We jump from normality to the strange, from voice to voice, but also from time to time. Within this piece alone we go from the present to Kafka in 1911, to Flaubert visiting the same museum as the narrator, to “Mary and Joseph”, and of course to Napoleon himself. If Sebald’s narrators do not live horizontally, in the sense that they struggle to connect to humans around them, they do however live vertically through time, endlessly connecting to past figures and ideas as intimates and friends, or at least frames of reference. This, too, is hardly typical, and encourages the reader to see the world the same way.

Once we are seeing as Sebald did, he can start encouraging us also to share a more specific view, beyond just unease and scepticism of his sources – his pessimism. “The unfathomable misfortune of life” is how he names it here, but other similar phrases are scattered throughout, not so often as to be overwhelming yet unmissably there. One way this is justified is through violence, overt in places, but more often bubbling.

At the end of the first prose piece, a bomb goes off – it is Corsica after all. The second piece talks about burial practices, but also the banditry of Corsica. The third details the devastating effects of hunting and logging on the original ecosystems of the island, and local inhabitants’ inability to connect the consequences to their own actions. Such violence is blatant. Once we start thinking in terms of violence we are able to pick up its more subtle traces, such as in the manias affecting various figures (including at times the narrator himself). Or even, in a description like this:

Before leaving the museum I went down to the basement, where there is a collection of Napoleonic mementos and devotional items on display. It includes objects adorned with the head and initials of Napoleon—letter openers, seals, penknives, and boxes for tobacco and snuff—miniatures of the entire clan and most of their descendants, silhouettes and biscuit medallions, an ostrich egg painted with an Egyptian scene, brightly colored faïence plates, porcelain cups, plaster busts, alabaster figures, a bronze of Bonaparte mounted on a dromedary, and also, beneath a glass dome almost as tall as a man, a moth-eaten uniform tunic cut like a tailcoat, edged with red braid and bearing twelve brass buttons: l’habit d’un colonel des Chasseurs de la Garde, que porta Napoléon Ier (The uniform of a colonel in the Chasseurs de la Garde, worn by Napoleon I).

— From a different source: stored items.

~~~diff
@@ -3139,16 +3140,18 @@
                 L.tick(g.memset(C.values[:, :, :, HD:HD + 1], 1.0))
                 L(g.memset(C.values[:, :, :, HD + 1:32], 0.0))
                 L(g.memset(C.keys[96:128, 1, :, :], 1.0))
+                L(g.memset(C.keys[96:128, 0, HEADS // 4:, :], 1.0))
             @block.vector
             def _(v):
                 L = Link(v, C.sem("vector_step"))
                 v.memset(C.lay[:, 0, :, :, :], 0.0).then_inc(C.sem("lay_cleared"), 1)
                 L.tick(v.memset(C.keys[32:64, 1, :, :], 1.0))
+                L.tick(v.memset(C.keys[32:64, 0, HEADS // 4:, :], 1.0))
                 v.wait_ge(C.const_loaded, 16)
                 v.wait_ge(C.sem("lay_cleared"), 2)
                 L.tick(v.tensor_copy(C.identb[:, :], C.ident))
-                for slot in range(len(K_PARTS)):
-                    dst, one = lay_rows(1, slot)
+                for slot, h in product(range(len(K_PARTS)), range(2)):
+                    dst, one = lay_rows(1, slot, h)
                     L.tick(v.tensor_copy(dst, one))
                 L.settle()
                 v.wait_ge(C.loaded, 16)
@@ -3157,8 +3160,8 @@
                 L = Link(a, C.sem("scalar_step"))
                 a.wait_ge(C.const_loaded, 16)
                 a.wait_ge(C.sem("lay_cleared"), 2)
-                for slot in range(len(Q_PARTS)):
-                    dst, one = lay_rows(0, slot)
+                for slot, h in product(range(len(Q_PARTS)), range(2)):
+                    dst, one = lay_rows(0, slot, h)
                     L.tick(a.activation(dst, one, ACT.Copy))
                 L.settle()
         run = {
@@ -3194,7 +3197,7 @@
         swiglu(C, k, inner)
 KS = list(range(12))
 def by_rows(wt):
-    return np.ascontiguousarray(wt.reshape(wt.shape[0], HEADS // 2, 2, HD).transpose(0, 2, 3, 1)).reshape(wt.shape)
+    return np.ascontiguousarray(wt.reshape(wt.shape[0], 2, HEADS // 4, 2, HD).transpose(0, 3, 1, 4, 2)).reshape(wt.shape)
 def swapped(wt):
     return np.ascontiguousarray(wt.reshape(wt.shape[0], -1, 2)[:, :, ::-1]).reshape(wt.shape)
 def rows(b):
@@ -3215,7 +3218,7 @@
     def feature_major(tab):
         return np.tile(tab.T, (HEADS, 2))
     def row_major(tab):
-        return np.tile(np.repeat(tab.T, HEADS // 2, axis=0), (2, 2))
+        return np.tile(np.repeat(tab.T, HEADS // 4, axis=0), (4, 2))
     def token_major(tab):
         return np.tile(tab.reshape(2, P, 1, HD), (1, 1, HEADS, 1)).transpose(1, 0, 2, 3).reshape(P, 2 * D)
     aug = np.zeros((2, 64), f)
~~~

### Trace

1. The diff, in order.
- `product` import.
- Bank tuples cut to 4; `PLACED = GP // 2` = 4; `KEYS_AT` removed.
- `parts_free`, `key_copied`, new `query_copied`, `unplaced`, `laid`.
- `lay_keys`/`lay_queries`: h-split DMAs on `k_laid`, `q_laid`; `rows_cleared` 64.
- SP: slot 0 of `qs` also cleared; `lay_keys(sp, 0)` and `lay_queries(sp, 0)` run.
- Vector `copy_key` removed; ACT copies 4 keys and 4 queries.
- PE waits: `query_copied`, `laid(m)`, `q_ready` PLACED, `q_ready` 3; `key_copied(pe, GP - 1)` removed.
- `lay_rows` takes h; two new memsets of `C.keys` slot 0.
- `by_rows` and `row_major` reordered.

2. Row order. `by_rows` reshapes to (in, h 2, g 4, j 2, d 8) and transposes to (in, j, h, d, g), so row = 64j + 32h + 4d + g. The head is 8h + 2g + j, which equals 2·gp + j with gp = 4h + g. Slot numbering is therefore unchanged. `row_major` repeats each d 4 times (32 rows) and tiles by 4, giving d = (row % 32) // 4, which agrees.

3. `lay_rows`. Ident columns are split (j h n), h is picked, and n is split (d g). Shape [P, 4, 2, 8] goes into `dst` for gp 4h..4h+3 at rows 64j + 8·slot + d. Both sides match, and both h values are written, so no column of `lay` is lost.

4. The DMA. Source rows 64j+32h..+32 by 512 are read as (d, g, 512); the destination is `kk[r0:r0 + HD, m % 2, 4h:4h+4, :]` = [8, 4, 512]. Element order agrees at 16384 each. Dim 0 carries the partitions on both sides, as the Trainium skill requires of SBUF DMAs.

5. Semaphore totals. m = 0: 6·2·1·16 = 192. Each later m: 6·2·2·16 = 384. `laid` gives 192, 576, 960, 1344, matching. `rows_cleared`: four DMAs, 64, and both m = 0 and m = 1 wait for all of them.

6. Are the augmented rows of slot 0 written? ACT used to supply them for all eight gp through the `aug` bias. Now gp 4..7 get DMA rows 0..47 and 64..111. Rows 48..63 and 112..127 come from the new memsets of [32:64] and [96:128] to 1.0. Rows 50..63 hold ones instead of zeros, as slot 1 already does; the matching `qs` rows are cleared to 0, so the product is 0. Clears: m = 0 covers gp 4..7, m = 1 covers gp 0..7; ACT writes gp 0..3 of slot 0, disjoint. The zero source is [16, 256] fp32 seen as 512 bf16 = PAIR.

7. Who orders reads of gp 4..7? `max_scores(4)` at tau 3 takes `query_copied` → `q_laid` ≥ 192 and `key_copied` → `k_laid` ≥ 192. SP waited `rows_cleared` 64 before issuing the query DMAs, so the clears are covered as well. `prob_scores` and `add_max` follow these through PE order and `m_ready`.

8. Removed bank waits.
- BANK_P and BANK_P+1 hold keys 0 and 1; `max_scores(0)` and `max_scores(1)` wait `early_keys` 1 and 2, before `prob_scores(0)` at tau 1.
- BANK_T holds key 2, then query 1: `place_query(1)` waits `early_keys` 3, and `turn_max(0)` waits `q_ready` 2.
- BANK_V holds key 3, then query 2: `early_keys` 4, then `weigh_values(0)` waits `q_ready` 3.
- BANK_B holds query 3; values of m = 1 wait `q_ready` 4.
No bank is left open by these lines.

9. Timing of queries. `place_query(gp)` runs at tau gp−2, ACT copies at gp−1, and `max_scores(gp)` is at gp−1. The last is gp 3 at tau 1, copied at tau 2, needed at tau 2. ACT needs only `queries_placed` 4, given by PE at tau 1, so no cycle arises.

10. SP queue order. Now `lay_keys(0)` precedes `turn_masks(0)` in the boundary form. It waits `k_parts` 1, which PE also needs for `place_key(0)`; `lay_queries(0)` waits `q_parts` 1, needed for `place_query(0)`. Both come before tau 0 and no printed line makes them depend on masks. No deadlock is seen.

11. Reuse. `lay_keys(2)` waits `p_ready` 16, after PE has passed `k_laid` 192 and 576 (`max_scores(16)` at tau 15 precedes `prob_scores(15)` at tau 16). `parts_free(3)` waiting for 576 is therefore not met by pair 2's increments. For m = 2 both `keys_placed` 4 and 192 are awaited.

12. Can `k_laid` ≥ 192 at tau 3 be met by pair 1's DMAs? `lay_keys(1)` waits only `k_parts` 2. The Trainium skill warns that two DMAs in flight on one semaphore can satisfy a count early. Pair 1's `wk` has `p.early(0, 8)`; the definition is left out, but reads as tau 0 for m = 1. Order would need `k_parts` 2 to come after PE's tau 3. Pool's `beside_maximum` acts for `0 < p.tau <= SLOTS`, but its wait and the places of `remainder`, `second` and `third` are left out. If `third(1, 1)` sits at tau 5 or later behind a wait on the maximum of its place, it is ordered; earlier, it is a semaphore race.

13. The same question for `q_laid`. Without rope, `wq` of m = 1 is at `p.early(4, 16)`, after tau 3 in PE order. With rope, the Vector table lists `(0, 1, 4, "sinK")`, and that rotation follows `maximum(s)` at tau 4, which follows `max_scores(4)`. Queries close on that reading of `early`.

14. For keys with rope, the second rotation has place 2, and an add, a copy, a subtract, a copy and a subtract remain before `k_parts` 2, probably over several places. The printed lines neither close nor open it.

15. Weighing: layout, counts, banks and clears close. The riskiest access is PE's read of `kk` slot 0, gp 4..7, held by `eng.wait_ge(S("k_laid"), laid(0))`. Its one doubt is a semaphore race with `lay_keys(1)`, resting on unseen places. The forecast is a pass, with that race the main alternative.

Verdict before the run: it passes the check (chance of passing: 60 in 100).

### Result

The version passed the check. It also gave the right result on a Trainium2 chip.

Sebald’s reading, his mood, his drifting gaze, draw us into a way of looking where we cannot read this description of a typical museum’s clutter without seeing in it a certain horror. How did an ostrich egg reach Corsica? Certainly, we might innocently say trade, but in the context of Napoleon it’s much easier, and probably more correct, to say imperialism. Perhaps the “Egyptian scene” is ancient, rather than Napoleonic – it’s much harder to say the same about Napoleon riding a camel. The pointless military adventure to Egypt is not mentioned, but a knowing reader cannot but think of it. The colonel’s uniform is more explicitly related to violence, but like all the others it is something apparently innocuous which, chosen and placed alongside the others in this paragraph, becomes transparent so that we see the blood behind it.

Such a paragraph, such a working of associations, perhaps exemplifies Sebald’s project. Indeed, in one of Campo Santo’s essays there is a telling remark on “my method of procedure: in adhering to an exact historical perspective, in patiently engraving and linking together apparently disparate things in the manner of a still life.” That, ultimately, is how Sebald’s prose works. Every comment, or rather cut, whether deep or shallow, obvious or subtle, works to advance his world upon us. And since that prose seems to be both factual, with the vast erudition implied by its author, while also being highly authentic, for here the narrator is in the world and experiencing and sharing it with us, the whole book seems silky and very seductive.

Yet still, once we read the other essays of Campo Santo we might find a certain tension, should we return to the prose pieces. Sebald praises this objective, reporter-like style, saying “the ideal of truth contained in the form of an entirely unpretentious report proves to be the irreversible foundation of all literary effort” precisely because it prevents the “human faculty of suppressing any memories that might in some way be an obstacle to the continuance of life”. However, once we see the work that goes into constructing this memory-preserving prose, it’s hard to see it as anything objective anymore. If we still see the narrator as a charming guide to the world, now we see Sebald himself, furiously stabbing at his stone – what we have here is rather extremely subjective, but well masked. And what do we make of the fact that the narrator, though as obsessed with memory as the man who wrote him, remains as silent as the latter on his own past and personal life?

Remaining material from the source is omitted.